Return only the lines running from the first line of the listing through the one with "ex16 = ex[:].bitcast(F16)", unchanged.

Input material:
------------------------------------------------------------

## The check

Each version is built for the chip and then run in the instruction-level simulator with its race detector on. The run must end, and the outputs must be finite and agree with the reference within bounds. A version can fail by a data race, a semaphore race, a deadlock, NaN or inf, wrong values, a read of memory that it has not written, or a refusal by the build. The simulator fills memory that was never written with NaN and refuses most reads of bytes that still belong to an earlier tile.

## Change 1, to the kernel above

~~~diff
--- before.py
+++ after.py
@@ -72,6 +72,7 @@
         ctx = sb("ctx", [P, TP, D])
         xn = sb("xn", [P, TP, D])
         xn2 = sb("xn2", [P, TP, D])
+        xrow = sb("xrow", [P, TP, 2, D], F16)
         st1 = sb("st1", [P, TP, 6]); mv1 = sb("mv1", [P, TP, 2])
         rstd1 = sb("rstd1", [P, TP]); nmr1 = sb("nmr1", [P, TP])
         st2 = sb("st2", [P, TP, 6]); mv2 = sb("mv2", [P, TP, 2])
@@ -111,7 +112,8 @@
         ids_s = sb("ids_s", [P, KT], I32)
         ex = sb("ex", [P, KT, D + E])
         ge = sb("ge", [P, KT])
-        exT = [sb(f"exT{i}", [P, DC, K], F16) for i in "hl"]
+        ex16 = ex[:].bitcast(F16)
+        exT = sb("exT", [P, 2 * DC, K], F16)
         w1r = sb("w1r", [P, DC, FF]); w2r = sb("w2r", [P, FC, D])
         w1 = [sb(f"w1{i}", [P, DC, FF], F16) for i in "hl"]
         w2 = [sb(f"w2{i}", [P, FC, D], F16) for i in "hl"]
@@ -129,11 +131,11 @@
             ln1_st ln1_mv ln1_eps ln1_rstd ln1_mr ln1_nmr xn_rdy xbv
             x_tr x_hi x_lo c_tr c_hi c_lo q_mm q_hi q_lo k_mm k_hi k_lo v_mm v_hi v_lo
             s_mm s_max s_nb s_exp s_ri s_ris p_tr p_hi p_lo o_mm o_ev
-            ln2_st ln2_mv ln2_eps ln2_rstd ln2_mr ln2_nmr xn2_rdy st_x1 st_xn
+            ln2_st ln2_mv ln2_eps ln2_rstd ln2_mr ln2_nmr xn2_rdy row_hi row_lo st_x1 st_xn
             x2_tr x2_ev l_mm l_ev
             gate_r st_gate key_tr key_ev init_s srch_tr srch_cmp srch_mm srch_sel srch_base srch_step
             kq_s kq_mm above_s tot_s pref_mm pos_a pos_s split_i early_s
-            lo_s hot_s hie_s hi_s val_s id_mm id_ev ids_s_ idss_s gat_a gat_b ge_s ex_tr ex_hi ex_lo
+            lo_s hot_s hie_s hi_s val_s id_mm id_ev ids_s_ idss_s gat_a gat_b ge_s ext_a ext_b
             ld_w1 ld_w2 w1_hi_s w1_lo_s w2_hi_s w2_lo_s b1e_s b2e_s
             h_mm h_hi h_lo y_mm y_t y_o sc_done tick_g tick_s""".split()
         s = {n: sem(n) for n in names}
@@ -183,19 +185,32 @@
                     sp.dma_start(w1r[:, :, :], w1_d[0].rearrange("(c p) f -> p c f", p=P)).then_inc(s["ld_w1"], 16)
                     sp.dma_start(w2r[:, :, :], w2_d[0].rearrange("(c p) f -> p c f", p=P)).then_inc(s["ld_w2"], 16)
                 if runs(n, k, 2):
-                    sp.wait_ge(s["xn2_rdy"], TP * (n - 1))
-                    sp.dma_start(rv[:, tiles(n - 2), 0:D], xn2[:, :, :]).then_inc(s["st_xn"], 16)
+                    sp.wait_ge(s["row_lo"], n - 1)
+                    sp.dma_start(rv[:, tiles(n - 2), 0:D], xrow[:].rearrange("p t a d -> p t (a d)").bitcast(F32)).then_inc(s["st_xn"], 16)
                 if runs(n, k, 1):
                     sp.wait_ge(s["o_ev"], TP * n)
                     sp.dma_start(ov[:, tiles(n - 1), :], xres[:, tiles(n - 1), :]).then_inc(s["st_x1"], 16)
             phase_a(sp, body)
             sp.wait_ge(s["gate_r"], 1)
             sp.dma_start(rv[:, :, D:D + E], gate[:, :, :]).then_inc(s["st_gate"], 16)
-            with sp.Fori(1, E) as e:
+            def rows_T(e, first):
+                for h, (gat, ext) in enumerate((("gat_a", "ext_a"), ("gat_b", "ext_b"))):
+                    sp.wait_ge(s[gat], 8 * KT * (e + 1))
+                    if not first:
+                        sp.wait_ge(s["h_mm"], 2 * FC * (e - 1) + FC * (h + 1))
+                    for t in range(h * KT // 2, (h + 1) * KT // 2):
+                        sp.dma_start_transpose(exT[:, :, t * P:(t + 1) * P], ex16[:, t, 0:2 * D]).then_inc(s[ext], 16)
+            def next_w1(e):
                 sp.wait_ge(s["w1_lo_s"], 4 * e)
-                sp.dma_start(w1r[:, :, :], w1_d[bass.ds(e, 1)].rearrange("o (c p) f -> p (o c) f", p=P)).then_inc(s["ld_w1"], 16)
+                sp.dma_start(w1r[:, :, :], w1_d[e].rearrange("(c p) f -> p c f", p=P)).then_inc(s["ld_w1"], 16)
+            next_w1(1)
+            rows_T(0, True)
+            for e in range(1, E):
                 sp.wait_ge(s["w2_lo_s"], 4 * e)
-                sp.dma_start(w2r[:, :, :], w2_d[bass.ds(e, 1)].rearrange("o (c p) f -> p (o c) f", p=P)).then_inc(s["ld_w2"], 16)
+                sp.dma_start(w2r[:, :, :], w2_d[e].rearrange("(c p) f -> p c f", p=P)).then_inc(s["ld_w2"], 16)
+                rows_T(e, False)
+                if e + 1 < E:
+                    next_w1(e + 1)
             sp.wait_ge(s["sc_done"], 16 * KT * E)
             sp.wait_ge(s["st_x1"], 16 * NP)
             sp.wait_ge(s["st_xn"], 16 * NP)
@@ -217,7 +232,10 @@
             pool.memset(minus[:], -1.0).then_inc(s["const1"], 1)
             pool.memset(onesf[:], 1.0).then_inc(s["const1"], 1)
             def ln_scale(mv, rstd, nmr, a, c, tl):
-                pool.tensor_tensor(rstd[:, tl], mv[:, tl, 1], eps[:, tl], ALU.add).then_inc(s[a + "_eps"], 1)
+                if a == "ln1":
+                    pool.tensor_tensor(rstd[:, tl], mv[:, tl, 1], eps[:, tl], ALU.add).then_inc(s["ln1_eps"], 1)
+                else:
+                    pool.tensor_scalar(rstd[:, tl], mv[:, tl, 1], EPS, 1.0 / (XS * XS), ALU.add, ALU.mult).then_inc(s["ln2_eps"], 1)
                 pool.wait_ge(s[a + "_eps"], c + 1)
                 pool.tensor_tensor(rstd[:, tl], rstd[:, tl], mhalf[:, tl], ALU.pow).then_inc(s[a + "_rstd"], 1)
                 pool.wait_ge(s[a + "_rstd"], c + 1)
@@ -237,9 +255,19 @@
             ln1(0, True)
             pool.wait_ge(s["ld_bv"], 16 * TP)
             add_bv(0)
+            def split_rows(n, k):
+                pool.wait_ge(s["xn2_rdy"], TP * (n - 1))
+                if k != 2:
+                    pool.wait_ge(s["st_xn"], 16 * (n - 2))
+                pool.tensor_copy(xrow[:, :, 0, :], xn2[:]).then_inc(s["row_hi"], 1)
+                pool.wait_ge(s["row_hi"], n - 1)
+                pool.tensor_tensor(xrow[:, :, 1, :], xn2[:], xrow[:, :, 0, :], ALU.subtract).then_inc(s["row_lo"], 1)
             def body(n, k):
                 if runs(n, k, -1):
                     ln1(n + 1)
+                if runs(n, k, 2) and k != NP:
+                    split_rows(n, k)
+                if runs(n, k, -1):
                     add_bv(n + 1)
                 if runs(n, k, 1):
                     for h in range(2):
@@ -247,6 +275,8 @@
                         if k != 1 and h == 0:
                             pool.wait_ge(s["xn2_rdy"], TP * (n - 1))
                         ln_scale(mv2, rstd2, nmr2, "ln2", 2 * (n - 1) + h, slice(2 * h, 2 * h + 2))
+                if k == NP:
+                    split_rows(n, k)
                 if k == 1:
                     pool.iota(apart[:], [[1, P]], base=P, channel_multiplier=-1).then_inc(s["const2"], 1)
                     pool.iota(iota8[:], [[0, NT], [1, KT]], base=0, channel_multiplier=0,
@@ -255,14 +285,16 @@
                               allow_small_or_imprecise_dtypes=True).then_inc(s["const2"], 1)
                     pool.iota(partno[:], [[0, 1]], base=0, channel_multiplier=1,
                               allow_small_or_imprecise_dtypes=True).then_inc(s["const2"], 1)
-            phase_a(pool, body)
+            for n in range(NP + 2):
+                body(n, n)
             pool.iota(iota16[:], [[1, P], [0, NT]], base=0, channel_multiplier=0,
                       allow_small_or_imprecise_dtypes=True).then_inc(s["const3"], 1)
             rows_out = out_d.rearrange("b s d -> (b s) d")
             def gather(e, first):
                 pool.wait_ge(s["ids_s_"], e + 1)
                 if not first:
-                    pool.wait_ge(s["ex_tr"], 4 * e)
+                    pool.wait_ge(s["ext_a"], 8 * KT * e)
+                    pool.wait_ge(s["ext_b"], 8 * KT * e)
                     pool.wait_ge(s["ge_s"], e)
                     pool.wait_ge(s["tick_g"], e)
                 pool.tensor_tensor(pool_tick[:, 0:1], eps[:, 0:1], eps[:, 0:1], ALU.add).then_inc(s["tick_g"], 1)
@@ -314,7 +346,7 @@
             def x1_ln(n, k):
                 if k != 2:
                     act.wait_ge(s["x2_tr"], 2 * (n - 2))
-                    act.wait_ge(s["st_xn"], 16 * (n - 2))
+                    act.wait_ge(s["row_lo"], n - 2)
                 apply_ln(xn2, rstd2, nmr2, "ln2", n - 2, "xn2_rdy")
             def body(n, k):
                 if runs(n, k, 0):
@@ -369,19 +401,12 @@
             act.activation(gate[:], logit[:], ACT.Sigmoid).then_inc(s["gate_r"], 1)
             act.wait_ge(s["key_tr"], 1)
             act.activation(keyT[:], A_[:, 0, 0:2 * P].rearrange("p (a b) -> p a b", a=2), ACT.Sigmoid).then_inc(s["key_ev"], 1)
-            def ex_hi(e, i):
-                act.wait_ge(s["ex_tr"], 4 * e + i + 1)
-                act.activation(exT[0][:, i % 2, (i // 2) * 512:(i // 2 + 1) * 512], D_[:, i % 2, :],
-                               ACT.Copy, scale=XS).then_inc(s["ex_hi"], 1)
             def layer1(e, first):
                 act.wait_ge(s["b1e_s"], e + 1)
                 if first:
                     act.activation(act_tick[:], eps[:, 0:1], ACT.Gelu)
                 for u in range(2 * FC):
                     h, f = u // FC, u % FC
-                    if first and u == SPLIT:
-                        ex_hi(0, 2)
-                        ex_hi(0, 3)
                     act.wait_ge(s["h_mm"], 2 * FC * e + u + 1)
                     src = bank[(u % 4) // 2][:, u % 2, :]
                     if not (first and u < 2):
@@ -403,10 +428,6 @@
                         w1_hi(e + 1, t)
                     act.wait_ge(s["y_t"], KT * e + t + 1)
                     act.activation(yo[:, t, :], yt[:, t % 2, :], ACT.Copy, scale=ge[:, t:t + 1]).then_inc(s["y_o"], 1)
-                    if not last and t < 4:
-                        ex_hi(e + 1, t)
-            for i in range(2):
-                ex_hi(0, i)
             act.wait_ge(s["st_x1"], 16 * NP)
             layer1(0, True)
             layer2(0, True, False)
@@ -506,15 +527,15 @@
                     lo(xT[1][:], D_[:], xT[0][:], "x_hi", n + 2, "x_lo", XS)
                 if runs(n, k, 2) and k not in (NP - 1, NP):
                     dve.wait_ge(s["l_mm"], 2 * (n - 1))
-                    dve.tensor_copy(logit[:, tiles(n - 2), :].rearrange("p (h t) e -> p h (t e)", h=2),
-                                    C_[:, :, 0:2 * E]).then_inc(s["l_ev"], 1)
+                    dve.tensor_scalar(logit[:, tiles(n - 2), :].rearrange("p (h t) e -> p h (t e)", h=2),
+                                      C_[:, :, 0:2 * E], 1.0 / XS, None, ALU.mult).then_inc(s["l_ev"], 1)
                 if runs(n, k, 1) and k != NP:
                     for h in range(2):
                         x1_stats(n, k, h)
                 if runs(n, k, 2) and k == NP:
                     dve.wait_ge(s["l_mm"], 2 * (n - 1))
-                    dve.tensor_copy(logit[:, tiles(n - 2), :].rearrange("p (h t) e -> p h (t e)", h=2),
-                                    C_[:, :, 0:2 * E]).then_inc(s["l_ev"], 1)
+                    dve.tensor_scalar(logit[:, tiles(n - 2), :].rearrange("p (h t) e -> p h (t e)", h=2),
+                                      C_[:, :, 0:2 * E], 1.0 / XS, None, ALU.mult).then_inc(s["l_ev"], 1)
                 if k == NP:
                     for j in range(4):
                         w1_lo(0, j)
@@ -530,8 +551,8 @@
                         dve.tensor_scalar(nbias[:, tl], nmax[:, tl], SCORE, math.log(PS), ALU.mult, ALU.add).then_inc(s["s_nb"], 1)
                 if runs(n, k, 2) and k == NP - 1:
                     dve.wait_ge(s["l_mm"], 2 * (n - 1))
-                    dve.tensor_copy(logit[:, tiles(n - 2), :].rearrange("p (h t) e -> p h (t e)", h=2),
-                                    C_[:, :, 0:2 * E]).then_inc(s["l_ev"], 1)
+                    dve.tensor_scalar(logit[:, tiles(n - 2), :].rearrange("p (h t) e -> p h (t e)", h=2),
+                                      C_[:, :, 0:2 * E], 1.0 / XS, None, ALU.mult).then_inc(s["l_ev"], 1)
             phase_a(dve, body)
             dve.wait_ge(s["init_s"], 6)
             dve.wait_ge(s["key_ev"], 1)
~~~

------------------------------------------------------------

Answer section:
## The check

Each version is built for the chip and then run in the instruction-level simulator with its race detector on. The run must end, and the outputs must be finite and agree with the reference within bounds. A version can fail by a data race, a semaphore race, a deadlock, NaN or inf, wrong values, a read of memory that it has not written, or a refusal by the build. The simulator fills memory that was never written with NaN and refuses most reads of bytes that still belong to an earlier tile.

## Change 1, to the kernel above

~~~diff
--- before.py
+++ after.py
@@ -72,6 +72,7 @@
         ctx = sb("ctx", [P, TP, D])
         xn = sb("xn", [P, TP, D])
         xn2 = sb("xn2", [P, TP, D])
+        xrow = sb("xrow", [P, TP, 2, D], F16)
         st1 = sb("st1", [P, TP, 6]); mv1 = sb("mv1", [P, TP, 2])
         rstd1 = sb("rstd1", [P, TP]); nmr1 = sb("nmr1", [P, TP])
         st2 = sb("st2", [P, TP, 6]); mv2 = sb("mv2", [P, TP, 2])
@@ -111,7 +112,8 @@
         ids_s = sb("ids_s", [P, KT], I32)
         ex = sb("ex", [P, KT, D + E])
         ge = sb("ge", [P, KT])
-        exT = [sb(f"exT{i}", [P, DC, K], F16) for i in "hl"]
+        ex16 = ex[:].bitcast(F16)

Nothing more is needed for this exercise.